When an MP or minister holds shares in a blind trust, they do not need to publicly disclose their existence, even if they are over the £70,000 threshold after which an MP is normally obliged to register them. Campaigners say this creates a transparency black hole.

Richard Murphy, a professor of accounting practice at Sheffield University management school, told the Guardian: “The difficulties with the blind trust is it isn’t publicly registered. We don’t know who created it, who the trustee is, how the accountability works.

“To exist as a blind trust we have to know it is properly functioning with appropriate Chinese walls between the beneficiary/settlor and the manager … But without that full disclosure of who is doing what, for who, how and when, we can’t be sure the blind trust is effective.
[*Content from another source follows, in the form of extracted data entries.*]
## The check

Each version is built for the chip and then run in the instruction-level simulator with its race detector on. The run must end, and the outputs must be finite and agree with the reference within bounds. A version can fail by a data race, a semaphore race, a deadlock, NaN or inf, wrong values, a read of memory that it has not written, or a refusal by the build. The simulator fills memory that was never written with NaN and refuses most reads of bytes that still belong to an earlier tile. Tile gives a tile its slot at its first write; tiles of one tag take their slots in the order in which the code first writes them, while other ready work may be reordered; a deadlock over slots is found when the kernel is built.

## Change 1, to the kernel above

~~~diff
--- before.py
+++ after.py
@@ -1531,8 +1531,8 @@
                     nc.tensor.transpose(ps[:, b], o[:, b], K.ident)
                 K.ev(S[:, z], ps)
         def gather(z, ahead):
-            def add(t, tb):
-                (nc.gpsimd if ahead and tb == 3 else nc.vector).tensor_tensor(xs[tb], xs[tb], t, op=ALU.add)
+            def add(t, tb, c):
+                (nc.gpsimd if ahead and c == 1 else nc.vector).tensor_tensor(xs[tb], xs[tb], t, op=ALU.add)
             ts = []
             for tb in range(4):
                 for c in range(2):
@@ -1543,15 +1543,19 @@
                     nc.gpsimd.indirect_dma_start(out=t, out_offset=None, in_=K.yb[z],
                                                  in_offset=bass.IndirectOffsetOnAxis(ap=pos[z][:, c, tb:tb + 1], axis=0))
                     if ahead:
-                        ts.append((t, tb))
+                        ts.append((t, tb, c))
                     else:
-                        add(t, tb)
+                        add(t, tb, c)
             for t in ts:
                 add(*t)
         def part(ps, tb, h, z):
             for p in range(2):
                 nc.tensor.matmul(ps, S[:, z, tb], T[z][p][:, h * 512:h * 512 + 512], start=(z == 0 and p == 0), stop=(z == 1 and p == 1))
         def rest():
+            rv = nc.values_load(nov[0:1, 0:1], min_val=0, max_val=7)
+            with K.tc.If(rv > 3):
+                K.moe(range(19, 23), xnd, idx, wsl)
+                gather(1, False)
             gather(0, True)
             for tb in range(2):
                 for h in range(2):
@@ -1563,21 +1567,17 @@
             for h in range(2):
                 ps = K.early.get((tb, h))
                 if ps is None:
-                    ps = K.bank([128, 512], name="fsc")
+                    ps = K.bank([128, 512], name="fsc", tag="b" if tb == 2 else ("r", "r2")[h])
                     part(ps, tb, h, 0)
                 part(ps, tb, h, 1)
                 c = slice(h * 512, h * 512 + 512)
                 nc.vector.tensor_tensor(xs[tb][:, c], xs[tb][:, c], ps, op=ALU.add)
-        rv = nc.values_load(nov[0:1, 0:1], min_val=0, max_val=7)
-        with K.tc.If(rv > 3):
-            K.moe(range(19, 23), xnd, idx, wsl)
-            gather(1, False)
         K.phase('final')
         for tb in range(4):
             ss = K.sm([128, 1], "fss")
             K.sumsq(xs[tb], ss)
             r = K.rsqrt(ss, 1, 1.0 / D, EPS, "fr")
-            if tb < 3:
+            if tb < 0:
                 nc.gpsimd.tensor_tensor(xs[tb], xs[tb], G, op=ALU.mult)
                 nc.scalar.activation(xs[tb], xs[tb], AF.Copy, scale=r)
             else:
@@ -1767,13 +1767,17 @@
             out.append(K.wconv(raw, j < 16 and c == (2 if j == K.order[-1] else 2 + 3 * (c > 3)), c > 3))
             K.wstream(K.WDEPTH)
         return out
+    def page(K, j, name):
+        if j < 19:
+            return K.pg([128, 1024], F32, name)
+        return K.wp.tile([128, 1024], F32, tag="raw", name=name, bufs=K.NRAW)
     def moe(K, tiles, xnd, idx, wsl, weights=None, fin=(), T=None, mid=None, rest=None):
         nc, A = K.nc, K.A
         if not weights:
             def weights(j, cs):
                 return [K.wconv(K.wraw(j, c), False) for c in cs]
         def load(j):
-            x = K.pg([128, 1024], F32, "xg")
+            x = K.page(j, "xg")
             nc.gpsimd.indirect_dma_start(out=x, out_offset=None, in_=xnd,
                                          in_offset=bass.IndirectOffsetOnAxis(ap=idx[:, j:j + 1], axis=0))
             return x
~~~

Knowing these things is critical if blind trusts are to continue to be a part of our political system.”

Djanogly registered shareholdings in FTSE 100 companies in the past including Barclays, Lloyds, Shell and Tesco in 2002. He kept his shares on his register of interests until 2010 when he became a minister and moved them into a blind trust.

Do you have information about this story? Email henry.dyer@theguardian.com, or (using a non-work phone) use Signal or WhatsApp to message +44 7584 640566.

Dr Daniel Beizsley, a Spotlight on Corruption policy consultant, said: “Blind trusts can only work if MPs are truly ‘blind’ to their contents. If MPs are able to track the performance of their financial interests from company disclosures then this is clearly not the case.”

Since last October, Djanogly has been on the public accounts committee. Any awareness by Djanogly of his shareholdings could risk a conflict of interest given that the committee scrutinises government expenditure and regularly deals with matters concerning commercial companies.

For example, the committee is currently reviewing progress on the emergency services network, which is using network infrastructure from EE, part of BT Group. Djanogly has questioned officials working on the project. He has shares worth more than £40,000 in the company.

“I maintain that I have made all appropriate declarations to the register of members’ interests and the public accounts committee,” he said.

He added that he was “taking advice on what I do or do not need to declare” now that he had been made aware of the fuller details of his financial interests.